От того, как он произносит это «малышка», у меня сжимаются пальцы на ногах.

«Малы-ы-ышшшка».

– Мне следовало говорить тебе обо всём, что я тогда чувствовала. Следовало сказать, что ты станешь для меня первым. Следовало поделиться своими страхами. Я больше не повторю этой ошибки – ни с тобой, ни с кем-либо другим. – На последней фразе мужчина надо мной заметно напрягается. – Нет, никакого другого быть не может, – тараторю я быстро, чтобы его успокоить. – Это всегда был только ты, понимаешь? Только ты.

Я глажу его по щекам, глаза мечутся между его глазами в надежде, что он...

О, да, милый! Ты понял. Понял. Я вижу это по тому, как меняется их выражение. Сомнение. Понимание. Изумление.

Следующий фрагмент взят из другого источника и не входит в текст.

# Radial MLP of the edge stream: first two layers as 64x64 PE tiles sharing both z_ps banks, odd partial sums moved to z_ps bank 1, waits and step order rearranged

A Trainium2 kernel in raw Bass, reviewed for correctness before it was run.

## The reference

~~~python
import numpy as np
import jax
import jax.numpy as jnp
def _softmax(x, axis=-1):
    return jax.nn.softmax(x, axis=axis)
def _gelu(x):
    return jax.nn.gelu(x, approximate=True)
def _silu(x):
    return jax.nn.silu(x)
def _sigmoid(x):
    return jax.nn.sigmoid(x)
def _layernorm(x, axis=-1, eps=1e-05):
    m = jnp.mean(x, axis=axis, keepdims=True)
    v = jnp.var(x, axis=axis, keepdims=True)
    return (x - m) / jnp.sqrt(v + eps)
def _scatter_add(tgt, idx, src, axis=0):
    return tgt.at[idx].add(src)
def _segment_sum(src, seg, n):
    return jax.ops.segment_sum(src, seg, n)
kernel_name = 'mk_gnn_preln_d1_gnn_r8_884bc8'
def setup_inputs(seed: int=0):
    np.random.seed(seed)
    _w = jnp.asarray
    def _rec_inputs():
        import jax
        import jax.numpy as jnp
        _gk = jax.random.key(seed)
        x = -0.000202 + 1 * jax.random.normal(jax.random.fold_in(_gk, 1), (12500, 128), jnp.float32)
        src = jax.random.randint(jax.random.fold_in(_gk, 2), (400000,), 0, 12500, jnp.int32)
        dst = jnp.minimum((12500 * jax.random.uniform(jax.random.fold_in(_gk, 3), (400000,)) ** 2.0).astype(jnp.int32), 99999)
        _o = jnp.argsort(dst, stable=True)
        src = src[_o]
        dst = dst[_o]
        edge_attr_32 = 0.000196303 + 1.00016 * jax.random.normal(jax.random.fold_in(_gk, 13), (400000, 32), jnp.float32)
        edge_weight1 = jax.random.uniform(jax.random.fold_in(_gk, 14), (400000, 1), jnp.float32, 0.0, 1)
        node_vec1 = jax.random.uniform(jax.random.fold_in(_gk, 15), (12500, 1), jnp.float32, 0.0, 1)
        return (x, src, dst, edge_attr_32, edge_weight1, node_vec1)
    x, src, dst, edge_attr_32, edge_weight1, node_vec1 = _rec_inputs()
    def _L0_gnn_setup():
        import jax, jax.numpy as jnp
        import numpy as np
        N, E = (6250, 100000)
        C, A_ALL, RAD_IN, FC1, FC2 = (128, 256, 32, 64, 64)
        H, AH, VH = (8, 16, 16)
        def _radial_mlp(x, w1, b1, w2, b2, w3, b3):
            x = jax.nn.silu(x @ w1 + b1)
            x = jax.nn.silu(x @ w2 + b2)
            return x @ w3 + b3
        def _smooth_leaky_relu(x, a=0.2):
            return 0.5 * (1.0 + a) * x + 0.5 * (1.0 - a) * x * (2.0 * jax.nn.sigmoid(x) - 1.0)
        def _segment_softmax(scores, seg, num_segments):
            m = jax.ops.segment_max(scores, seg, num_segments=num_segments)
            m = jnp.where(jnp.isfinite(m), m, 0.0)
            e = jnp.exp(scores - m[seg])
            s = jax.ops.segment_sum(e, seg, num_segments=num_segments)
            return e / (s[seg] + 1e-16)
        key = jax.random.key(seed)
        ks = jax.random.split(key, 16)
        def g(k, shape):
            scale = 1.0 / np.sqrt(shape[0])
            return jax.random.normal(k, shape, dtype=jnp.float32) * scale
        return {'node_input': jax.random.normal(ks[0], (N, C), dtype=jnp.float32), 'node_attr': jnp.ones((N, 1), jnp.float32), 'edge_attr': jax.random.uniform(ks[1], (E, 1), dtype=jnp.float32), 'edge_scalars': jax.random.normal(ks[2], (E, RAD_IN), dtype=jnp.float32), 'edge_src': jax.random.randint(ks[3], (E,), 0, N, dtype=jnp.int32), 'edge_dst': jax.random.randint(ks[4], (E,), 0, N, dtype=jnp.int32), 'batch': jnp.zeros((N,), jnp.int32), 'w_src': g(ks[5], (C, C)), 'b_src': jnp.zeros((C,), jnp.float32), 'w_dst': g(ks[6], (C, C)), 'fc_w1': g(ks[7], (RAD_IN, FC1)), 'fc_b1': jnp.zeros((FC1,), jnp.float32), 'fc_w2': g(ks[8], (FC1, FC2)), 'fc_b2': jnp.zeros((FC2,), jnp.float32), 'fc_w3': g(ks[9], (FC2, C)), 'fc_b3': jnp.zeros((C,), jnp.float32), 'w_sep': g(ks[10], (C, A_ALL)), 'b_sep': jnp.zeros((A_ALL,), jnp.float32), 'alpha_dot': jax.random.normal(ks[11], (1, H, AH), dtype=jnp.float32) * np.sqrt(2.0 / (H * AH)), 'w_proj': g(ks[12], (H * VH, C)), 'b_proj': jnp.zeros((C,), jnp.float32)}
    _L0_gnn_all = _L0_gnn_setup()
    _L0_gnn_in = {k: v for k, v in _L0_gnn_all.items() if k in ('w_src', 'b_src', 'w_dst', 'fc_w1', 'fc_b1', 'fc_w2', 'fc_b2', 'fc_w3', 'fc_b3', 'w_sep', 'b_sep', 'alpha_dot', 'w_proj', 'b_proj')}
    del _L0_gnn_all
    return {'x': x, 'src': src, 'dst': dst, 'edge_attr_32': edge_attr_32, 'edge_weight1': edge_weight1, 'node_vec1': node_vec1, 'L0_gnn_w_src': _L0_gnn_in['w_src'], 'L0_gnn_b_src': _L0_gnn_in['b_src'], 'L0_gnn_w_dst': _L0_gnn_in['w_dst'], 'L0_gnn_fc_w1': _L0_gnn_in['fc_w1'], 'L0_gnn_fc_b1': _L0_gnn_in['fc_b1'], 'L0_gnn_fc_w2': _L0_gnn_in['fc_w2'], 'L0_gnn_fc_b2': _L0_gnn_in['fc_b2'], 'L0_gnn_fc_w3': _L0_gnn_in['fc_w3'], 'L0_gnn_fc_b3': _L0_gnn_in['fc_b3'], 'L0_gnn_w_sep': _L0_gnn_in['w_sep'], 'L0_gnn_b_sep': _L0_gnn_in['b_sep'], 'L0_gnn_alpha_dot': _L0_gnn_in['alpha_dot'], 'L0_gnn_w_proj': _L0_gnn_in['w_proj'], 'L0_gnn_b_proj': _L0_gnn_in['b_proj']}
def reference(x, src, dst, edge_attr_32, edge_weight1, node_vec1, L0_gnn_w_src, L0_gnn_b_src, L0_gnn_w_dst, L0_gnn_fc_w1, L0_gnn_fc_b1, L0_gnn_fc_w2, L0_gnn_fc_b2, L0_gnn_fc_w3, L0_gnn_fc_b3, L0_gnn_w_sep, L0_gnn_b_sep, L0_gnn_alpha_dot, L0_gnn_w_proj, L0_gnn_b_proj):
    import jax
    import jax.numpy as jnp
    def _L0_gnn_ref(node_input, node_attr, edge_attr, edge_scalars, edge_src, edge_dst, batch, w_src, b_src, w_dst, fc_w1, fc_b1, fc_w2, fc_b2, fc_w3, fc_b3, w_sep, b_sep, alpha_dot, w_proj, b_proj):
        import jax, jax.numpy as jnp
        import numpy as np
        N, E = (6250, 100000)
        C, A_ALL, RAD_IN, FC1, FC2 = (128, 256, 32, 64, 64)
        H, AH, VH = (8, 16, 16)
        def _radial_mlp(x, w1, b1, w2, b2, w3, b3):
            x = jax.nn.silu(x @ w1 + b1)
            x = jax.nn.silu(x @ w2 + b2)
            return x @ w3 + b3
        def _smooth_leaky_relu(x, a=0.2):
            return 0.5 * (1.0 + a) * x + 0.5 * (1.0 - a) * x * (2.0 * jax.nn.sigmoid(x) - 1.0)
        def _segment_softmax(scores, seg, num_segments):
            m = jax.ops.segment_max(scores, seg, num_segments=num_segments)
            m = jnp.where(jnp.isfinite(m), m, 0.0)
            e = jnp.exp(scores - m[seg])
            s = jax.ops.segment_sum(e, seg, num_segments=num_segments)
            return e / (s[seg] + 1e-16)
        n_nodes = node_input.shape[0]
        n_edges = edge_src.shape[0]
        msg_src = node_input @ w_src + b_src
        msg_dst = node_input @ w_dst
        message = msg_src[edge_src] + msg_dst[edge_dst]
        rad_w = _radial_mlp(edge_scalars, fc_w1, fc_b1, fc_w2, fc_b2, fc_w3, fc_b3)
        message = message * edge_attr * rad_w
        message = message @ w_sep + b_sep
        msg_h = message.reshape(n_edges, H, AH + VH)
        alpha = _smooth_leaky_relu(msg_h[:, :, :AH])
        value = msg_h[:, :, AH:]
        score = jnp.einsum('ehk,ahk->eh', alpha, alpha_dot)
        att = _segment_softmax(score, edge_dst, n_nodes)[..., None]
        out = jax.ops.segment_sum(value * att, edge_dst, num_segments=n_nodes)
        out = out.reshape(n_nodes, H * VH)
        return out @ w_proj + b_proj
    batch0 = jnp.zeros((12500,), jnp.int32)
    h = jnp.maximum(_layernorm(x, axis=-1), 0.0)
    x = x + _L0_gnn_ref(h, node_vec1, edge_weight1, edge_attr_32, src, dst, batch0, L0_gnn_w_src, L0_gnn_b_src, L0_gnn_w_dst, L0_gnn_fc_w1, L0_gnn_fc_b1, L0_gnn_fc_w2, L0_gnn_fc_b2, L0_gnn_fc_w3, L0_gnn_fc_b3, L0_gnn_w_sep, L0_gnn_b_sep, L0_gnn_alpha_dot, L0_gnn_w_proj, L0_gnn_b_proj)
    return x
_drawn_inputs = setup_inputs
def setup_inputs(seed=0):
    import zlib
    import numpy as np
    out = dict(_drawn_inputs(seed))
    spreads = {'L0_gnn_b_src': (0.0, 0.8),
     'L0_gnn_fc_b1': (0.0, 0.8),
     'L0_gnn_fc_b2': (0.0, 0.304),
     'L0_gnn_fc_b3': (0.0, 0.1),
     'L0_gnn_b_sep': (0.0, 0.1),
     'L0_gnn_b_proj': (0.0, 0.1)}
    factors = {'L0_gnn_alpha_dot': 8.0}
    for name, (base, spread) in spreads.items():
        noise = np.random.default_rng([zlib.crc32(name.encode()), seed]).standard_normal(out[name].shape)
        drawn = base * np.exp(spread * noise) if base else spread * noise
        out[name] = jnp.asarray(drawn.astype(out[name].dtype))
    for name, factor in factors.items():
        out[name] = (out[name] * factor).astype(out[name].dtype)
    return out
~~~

– У тебя после меня никого не было?

По голосу Нейта понятно, что он и сам не верит в то, о чём спрашивает.

– Другие были. Но я никогда не доходила с ними до конца. Я... – Я запинаюсь. – Я не могла. Я боялась, что они тоже уйдут. Как ты.

– Да ладно тебе, Вики! – Лёгкий смешок. – Конечно, приятно слышать, что я такой уникальный, но ты же это не серьёзно? Мне абсолютно всё равно сколько их было – один или сто один. Хотя, вторая цифра меня бы явно смутила. Но, вряд ли можно рассчитывать, чтобы у такой девушки, как ты...

Нейт осекается, уловив, наконец, что весёлости его я не разделяю.

И опять, всё, как в первый раз: сомнение, понимание, изумление.

– О, господи, милая!

Неожиданно он вскакивает на ноги, одним рывком поднимает меня с пола и сжимает в руках так крепко, что хрустят кости – мои или его, в тот момент я не понимаю. Спеленатая его объятиями, я замираю в ожидании вердикта. О чём он думает? Что скажет? Не сочтёт ли моё признание обыкновенной женской уловкой? Или же решит, что во мне есть дефект, раз никто за это время так и не...

Застигнутая горькими мыслями, я не сразу понимаю, что Нейт что-то говорит. Его голос звучит глухо и как-то отстранённо.

– ... остаться одной после того, как тебя только что лишили девственности. Между прочим, довольно топорно. Я сожалею об этом, Вики. Ты не представляешь, как я сожалею. Но мне было мало тела. Я хотел твою душу, хотя прекрасно понимал, что ещё ничего не сделал для того, чтобы ею распоряжаться. Я не должен был тогда спать с тобой. Тогда ещё было не время. Возможно, позже. Гораздо позже. Но разве возможно было отказаться стать твоим первым даже при условии, что я вряд ли останусь единственным. Твою растерянность и замешательство после секса я принял за доказательство этих страхов. А теперь, ты говоришь мне, что я... я... Я не знаю, что мне делать. Что мне делать, Вики?

Мы всё ещё стоим вплотную друг к другу, но Нейт больше меня не обнимает. Его руки обессиленно падают вдоль тела в уже знакомом мне жесте. Он не в замешательстве – в смятении, и я понимаю, что эти чувства для этого, нынешнего Нейта, не характерны.

А ещё я понимаю, что сейчас могу делать с ним всё что угодно, и он примет мой выбор безропотно. Могу прогнать, и Нейт уйдёт не обернувшись. Могу сказать, что он испортил мне жизнь, и чувство вины съест его заживо. Могу оставить рядом, но не подпускать близко – он согласиться и на это. А могу захотеть стать счастливой, и Нейт станет счастливым вместе со мной.